Card Issuing Product Spec Template

Use a processor (Marqeta, Lithic, Galileo, Stripe Issuing). Building card issuing infrastructure from scratch requires a direct network membership, PCI-DSS Level 1 certification, and a team of 20+ engineers. Processors abstract the network integration and let you focus on product logic.

Start with virtual cards. They can be issued instantly, cost nothing to produce, and let you validate your authorization logic and user experience without the complexity of card fulfillment and shipping. Add physical cards when user demand justifies the per-card cost.

Under 100ms at P99. Card networks impose strict timeout limits (typically 2-5 seconds end-to-end). Your processor will have its own SLA, but aim for < 100ms to leave room for network latency. If you exceed the timeout, the default action (approve or decline) depends on your processor configuration.
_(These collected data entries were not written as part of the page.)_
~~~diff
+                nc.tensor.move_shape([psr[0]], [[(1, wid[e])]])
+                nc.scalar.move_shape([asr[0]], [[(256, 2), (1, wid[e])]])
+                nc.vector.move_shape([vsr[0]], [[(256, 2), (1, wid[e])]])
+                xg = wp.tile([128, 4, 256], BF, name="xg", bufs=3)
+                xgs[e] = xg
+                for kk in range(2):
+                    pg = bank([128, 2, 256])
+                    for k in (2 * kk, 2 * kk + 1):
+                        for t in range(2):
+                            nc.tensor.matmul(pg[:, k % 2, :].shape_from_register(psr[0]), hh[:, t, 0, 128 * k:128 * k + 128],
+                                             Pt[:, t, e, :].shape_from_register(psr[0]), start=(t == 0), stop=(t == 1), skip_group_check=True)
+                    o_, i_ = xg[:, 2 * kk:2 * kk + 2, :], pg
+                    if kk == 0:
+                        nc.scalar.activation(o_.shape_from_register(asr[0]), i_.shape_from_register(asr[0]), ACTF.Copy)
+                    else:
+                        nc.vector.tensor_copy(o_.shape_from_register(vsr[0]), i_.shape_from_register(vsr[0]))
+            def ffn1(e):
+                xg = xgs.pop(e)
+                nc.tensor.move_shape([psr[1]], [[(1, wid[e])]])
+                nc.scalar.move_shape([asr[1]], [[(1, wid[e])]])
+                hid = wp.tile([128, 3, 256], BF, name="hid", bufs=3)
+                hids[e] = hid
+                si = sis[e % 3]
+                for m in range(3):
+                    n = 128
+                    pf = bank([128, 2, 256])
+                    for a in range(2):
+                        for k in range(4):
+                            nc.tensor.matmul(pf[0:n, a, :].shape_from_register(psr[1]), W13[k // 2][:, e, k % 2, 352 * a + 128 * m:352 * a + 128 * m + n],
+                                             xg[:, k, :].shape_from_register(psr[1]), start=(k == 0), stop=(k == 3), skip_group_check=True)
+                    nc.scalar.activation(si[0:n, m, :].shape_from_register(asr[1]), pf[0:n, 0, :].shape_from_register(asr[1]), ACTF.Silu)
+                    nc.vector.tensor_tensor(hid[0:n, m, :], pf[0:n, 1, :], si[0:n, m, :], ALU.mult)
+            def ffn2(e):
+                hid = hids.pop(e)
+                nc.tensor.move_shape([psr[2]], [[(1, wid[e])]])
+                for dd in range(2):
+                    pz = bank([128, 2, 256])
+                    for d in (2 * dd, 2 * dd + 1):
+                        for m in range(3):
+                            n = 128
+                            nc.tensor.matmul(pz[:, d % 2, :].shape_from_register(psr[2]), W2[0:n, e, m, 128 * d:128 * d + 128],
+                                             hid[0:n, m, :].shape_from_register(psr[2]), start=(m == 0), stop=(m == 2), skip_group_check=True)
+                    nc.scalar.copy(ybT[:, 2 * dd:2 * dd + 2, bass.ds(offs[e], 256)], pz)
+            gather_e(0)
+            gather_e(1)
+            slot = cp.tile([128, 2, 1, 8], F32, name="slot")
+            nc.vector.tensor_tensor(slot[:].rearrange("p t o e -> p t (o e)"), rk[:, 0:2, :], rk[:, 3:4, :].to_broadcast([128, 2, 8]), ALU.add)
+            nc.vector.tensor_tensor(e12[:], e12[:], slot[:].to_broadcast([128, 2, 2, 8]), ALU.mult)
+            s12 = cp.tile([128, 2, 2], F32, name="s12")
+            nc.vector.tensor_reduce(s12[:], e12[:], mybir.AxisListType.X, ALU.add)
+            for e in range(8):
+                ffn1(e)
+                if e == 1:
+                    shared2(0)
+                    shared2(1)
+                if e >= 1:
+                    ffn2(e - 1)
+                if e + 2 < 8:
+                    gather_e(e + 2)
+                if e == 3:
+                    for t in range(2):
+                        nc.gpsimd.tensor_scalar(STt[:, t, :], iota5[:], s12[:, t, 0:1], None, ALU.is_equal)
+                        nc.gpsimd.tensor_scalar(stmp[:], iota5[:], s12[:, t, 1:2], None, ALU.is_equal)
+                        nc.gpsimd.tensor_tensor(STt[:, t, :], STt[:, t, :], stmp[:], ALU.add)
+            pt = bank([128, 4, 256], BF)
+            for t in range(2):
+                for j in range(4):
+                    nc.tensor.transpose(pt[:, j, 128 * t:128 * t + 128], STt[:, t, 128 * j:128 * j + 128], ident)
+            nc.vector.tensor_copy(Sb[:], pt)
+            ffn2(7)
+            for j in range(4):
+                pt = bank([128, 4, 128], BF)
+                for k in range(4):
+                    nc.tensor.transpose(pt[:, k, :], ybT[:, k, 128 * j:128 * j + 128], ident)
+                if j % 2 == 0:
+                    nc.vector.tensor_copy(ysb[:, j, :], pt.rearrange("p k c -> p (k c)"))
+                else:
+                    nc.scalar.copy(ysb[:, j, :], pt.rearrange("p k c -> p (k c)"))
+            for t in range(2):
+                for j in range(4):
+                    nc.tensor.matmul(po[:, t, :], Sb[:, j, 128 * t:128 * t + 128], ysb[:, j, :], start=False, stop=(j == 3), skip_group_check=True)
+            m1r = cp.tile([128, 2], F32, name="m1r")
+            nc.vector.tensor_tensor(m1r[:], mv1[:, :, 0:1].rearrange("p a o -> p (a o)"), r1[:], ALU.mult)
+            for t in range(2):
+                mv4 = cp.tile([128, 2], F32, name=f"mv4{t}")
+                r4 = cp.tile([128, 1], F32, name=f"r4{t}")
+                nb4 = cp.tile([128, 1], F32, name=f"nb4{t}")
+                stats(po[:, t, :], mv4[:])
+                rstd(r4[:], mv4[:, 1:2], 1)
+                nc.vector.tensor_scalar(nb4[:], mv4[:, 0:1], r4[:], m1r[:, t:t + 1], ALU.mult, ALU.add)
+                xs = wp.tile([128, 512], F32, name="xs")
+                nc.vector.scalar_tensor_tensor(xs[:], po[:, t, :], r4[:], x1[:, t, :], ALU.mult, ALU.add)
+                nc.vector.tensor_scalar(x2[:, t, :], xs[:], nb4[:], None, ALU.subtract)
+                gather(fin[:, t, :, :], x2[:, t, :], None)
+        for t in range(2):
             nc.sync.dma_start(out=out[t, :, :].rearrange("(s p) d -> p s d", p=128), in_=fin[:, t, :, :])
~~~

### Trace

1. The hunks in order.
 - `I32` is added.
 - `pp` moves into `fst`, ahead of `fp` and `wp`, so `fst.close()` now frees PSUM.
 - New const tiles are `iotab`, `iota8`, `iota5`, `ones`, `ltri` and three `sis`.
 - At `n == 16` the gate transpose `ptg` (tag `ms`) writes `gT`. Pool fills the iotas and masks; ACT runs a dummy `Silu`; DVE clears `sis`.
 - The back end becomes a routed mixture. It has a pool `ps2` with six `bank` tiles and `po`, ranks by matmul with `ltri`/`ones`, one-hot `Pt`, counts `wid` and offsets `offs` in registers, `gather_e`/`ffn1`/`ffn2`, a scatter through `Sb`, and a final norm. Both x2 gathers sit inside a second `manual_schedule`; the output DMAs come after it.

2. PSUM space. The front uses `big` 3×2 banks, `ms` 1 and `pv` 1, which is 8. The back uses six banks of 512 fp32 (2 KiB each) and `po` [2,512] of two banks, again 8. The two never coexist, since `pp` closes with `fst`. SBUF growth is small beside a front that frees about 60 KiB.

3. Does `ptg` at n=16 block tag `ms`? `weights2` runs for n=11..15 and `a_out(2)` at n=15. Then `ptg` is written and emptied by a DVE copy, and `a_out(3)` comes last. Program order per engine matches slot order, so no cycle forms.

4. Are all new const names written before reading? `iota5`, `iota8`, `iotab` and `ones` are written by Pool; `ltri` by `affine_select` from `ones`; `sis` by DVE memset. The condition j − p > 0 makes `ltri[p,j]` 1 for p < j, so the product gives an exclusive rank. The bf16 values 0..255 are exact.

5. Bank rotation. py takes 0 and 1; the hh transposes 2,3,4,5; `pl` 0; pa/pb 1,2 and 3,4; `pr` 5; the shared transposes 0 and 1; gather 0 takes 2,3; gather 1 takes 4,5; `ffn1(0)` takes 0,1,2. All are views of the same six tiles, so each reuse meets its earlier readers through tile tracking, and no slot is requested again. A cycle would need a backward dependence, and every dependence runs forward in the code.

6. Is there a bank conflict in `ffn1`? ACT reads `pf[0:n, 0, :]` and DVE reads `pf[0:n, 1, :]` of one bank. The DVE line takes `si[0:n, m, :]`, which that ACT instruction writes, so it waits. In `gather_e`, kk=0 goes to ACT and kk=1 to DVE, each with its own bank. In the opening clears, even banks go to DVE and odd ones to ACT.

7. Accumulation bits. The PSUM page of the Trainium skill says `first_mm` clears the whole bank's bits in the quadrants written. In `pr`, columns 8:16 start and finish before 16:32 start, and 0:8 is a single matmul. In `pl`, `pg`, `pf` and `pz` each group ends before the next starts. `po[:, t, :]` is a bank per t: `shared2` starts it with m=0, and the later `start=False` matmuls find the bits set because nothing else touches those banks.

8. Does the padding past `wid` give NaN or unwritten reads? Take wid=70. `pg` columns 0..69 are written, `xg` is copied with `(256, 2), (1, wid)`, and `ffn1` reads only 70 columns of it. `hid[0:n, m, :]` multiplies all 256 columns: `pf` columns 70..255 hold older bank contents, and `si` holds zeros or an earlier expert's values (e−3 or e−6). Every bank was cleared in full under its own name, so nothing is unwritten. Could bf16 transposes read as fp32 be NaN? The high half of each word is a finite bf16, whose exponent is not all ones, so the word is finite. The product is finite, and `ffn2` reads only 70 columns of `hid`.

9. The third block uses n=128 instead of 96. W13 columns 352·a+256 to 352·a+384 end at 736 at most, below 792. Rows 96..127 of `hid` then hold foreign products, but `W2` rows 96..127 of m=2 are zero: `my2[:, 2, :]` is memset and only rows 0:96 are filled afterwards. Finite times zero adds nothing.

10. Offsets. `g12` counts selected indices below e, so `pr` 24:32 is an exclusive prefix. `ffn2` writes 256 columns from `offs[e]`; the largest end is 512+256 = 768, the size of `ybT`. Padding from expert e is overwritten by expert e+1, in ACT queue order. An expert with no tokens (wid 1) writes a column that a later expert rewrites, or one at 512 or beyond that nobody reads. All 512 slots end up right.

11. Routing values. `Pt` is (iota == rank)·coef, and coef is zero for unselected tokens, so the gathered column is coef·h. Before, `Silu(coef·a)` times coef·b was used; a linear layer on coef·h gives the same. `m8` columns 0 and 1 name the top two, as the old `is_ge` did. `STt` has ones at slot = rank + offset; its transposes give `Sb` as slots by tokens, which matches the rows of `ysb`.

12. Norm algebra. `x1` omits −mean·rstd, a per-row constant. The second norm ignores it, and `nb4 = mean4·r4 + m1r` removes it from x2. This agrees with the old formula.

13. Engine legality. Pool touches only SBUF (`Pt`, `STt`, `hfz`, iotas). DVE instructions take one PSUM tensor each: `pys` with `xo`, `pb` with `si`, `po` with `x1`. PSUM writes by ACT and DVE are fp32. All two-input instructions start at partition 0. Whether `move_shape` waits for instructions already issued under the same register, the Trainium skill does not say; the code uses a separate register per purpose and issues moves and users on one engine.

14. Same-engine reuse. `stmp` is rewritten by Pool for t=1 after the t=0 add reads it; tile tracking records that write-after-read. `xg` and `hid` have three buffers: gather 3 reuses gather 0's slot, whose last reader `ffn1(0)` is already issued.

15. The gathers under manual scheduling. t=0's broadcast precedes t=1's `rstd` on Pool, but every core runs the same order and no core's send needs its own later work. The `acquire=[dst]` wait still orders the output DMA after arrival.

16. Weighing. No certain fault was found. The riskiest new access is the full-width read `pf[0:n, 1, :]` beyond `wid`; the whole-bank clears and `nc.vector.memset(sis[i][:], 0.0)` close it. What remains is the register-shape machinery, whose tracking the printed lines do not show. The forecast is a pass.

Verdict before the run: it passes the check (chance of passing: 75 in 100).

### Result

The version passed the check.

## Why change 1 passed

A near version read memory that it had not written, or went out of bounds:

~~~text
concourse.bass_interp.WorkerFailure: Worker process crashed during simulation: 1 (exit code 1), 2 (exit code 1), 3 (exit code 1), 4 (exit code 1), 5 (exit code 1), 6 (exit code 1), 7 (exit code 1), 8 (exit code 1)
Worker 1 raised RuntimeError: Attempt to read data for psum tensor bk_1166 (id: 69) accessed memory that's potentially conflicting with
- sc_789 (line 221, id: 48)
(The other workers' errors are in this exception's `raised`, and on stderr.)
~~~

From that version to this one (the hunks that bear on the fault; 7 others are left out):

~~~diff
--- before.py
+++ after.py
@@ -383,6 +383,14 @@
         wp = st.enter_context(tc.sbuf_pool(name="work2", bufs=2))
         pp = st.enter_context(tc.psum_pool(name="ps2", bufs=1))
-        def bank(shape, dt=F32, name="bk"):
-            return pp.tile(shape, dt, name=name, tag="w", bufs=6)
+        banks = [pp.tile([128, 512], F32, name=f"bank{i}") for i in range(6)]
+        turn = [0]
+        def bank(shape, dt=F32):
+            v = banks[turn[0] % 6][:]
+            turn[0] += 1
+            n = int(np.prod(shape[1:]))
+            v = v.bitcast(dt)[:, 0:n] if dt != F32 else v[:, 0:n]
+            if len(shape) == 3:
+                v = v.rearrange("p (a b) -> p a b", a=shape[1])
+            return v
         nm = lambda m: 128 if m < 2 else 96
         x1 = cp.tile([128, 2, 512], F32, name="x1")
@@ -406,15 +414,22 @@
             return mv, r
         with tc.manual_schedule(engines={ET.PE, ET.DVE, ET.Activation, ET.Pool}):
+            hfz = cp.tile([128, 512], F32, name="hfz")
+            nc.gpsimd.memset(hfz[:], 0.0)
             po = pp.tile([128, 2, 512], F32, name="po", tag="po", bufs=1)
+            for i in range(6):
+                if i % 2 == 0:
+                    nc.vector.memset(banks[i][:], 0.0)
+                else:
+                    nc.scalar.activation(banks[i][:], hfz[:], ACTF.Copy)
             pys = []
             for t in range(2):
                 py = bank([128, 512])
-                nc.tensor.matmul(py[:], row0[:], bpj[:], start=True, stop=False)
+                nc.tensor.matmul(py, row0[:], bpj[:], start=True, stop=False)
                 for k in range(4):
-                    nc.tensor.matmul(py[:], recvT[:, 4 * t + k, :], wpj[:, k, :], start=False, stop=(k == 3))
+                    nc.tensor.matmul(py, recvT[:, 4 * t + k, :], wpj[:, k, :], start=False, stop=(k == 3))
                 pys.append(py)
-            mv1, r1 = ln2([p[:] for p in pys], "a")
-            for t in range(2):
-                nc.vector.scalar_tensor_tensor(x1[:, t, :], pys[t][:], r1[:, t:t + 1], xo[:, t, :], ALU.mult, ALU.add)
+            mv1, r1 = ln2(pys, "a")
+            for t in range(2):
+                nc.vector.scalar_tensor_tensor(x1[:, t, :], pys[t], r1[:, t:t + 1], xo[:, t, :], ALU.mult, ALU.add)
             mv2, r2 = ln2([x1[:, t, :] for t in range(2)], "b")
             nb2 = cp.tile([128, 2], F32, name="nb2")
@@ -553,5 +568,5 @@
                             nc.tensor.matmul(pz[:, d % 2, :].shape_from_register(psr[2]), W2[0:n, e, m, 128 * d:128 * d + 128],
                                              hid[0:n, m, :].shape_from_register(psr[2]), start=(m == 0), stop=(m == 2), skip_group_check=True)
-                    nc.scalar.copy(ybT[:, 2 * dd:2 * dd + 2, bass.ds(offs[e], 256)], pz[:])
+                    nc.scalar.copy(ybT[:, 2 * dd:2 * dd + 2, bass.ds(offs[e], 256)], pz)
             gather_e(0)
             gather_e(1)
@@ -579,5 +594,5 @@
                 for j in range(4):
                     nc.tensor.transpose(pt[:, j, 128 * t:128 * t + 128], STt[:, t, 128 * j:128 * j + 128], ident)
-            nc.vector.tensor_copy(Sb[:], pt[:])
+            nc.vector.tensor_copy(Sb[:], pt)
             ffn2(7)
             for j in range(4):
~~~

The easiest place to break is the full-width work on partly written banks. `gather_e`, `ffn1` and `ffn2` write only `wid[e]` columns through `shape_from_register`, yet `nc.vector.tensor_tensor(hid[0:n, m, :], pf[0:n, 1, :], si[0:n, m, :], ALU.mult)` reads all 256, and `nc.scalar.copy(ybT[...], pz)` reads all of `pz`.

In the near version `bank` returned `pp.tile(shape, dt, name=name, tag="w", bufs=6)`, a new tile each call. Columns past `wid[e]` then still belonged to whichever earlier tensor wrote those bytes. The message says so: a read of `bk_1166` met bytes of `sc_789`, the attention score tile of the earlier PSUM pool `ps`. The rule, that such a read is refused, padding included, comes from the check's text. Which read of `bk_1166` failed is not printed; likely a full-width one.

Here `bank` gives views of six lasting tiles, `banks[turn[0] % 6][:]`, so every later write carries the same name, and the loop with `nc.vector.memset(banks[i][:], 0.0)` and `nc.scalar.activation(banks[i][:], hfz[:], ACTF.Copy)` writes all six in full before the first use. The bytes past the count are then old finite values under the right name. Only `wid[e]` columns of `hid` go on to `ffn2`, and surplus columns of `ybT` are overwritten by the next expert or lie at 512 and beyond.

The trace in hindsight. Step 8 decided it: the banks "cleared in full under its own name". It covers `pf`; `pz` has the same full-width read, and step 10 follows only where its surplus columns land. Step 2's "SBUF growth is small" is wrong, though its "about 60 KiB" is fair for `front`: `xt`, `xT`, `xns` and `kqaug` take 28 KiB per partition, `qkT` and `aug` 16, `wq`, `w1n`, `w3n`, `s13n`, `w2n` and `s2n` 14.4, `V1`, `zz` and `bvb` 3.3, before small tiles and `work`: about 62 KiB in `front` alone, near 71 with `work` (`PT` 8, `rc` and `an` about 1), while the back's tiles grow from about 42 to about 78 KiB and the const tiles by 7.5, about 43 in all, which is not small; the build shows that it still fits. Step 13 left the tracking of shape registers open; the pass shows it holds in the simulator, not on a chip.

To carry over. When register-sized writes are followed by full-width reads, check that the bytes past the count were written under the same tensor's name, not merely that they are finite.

Card networks offer token migration services (Visa Account Updater, Mastercard Automatic Billing Updater). When you issue a replacement card, the old PAN-to-token mapping is updated so recurring merchants can continue charging without the cardholder re-entering card details. Ensure your processor supports this.

For card issuing programs, target a fraud basis points (bps) rate under 10 bps (0.10% of transaction volume). Card networks monitor program fraud rates, and programs exceeding thresholds face fines or program termination. Start conservative with tighter spend rules and loosen based on data.